Неужели и вправду в Бочкаревой говорит не врожденное ехидство, а просто-напросто болезнь, измучившая ее?
Зоя Ярославна перевела взгляд на соседку Бочкаревой, молоденькую Лизу Корытову, работницу 1-го часового завода.
У Лизы, совсем недавно вышедшей замуж, камни в желчном пузыре.
Операция неизбежна, так дружно считают все врачи, но почему-то Лиза стала температурить, врачи настойчиво ищут причины, не могут добиться снижения температуры, все время тридцать семь и четыре, тридцать семь и семь.
По ночам, Зоя Ярославна знала, Лиза плачет, боится, как бы не надоесть своей хворобой молодому мужу. Она аккуратно принимает все лекарства, терпеливо переносит любые уколы, но до операции еще далеко. Как пройдет операция? И что будет с Лизой после операции? Как она перенесет ее? Кто знает…
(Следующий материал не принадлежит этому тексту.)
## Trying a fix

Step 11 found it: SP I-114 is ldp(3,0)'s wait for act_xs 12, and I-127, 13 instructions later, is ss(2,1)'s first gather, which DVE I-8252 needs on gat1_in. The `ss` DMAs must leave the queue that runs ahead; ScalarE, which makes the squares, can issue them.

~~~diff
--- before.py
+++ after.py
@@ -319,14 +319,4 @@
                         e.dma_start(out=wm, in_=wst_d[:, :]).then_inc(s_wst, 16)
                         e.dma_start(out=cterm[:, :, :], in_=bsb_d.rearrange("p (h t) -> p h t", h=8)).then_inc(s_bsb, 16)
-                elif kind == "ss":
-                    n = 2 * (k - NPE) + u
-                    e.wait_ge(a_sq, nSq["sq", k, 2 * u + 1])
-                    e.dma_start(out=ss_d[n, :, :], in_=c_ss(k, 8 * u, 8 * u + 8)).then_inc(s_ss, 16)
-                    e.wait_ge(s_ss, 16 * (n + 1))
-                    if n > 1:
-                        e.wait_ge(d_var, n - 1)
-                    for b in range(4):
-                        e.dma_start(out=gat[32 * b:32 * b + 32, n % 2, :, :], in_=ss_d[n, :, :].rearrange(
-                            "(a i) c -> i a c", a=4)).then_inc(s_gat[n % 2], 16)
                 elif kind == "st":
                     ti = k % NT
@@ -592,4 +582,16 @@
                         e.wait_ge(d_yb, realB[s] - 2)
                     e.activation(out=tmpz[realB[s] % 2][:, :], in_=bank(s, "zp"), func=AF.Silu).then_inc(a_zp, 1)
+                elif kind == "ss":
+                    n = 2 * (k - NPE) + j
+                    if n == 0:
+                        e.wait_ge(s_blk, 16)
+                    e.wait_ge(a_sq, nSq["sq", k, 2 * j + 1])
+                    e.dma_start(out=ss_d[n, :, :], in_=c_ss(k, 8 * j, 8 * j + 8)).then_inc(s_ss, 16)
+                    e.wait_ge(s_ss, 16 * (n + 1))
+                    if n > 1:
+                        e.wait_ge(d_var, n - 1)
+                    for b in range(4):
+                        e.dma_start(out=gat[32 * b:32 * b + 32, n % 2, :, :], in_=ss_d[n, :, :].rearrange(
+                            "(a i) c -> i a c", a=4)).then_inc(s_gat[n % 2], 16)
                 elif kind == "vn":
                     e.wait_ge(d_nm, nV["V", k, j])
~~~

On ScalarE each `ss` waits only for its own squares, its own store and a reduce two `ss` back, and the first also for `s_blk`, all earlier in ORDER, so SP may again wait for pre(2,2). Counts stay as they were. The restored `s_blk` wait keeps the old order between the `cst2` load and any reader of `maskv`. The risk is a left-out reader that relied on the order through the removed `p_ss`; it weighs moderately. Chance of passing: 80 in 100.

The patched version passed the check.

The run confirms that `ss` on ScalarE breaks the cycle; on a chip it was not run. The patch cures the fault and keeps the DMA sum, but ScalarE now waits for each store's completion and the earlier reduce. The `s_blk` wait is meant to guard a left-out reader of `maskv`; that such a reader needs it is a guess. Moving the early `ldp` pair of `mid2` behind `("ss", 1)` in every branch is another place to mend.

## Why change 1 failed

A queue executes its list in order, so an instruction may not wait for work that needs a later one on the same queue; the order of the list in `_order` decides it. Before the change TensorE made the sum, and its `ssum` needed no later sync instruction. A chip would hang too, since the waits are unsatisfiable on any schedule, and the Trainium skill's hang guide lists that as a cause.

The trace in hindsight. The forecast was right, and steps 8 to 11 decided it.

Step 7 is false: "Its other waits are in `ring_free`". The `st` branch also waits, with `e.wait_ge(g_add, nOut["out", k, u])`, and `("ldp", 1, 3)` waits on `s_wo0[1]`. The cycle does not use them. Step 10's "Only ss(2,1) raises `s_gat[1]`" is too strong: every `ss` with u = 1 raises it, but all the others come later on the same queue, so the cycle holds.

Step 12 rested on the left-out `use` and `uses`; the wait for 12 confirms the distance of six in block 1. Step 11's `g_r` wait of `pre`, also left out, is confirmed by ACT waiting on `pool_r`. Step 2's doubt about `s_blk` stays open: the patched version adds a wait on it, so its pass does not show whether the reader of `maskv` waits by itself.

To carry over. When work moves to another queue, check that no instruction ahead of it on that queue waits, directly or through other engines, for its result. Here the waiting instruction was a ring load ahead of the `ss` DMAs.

Как-то Зое Ярославне довелось видеть Лизиного мужа.
Такой же молодой, ясноглазый, с простодушными губами, он походил на Лизу словно родной брат.
Они сидели рядышком в коридоре, он держал в своих ладонях Лизину руку, молча поглядывая на Лизу часто моргающими печальными глазами.
Само собой, он удручен, опечален болезнью жены, должно быть, ждет не дождется, когда-то она вернется домой, но сколько еще он будет ждать? Хватит ли у него терпения или ему надоест вся эта затянувшаяся история?
А Лиза, тяжело больная, страдающая и физически, и нравственно, совсем не озлоблена, никому не завидует, не пышет ненавистью, а, напротив, удивительно добра, стремится всем услужить, помочь чем только может…
Зоя Ярославна подошла к Лизе, погладила ее по голове. Ощутила под своей рукой мягкие, пушистые волосы, разделенные пробором посередине.
Лиза улыбнулась ей:
— Сегодня у меня хороший анализ, гемоглобин был сорок два, а теперь уже сорок четыре!
Опасливо покосилась на Бочкареву, свою соседку. Может быть, Бочкарева позавидует тому, что у Лизы гемоглобин стал лучше?
Лиза торопливо добавила:
— Но, конечно, я понимаю, если гемоглобин выше, это все же не все.
— Ясное дело, — насмешливо подхватила Бочкарева. — Бывает и так: у человека опухоль самая что ни на есть злокачественная, а гемоглобин хороший, сами врачи даже дивятся…
Повернула голову к Лизе, переспросила с улыбкой, словно бы мягкой, но, как подумалось Зое Ярославне, таившей в себе некую опасность:
— Сорок четыре? А было сорок один?
— Сорок четыре, — радостно подтвердила Лиза.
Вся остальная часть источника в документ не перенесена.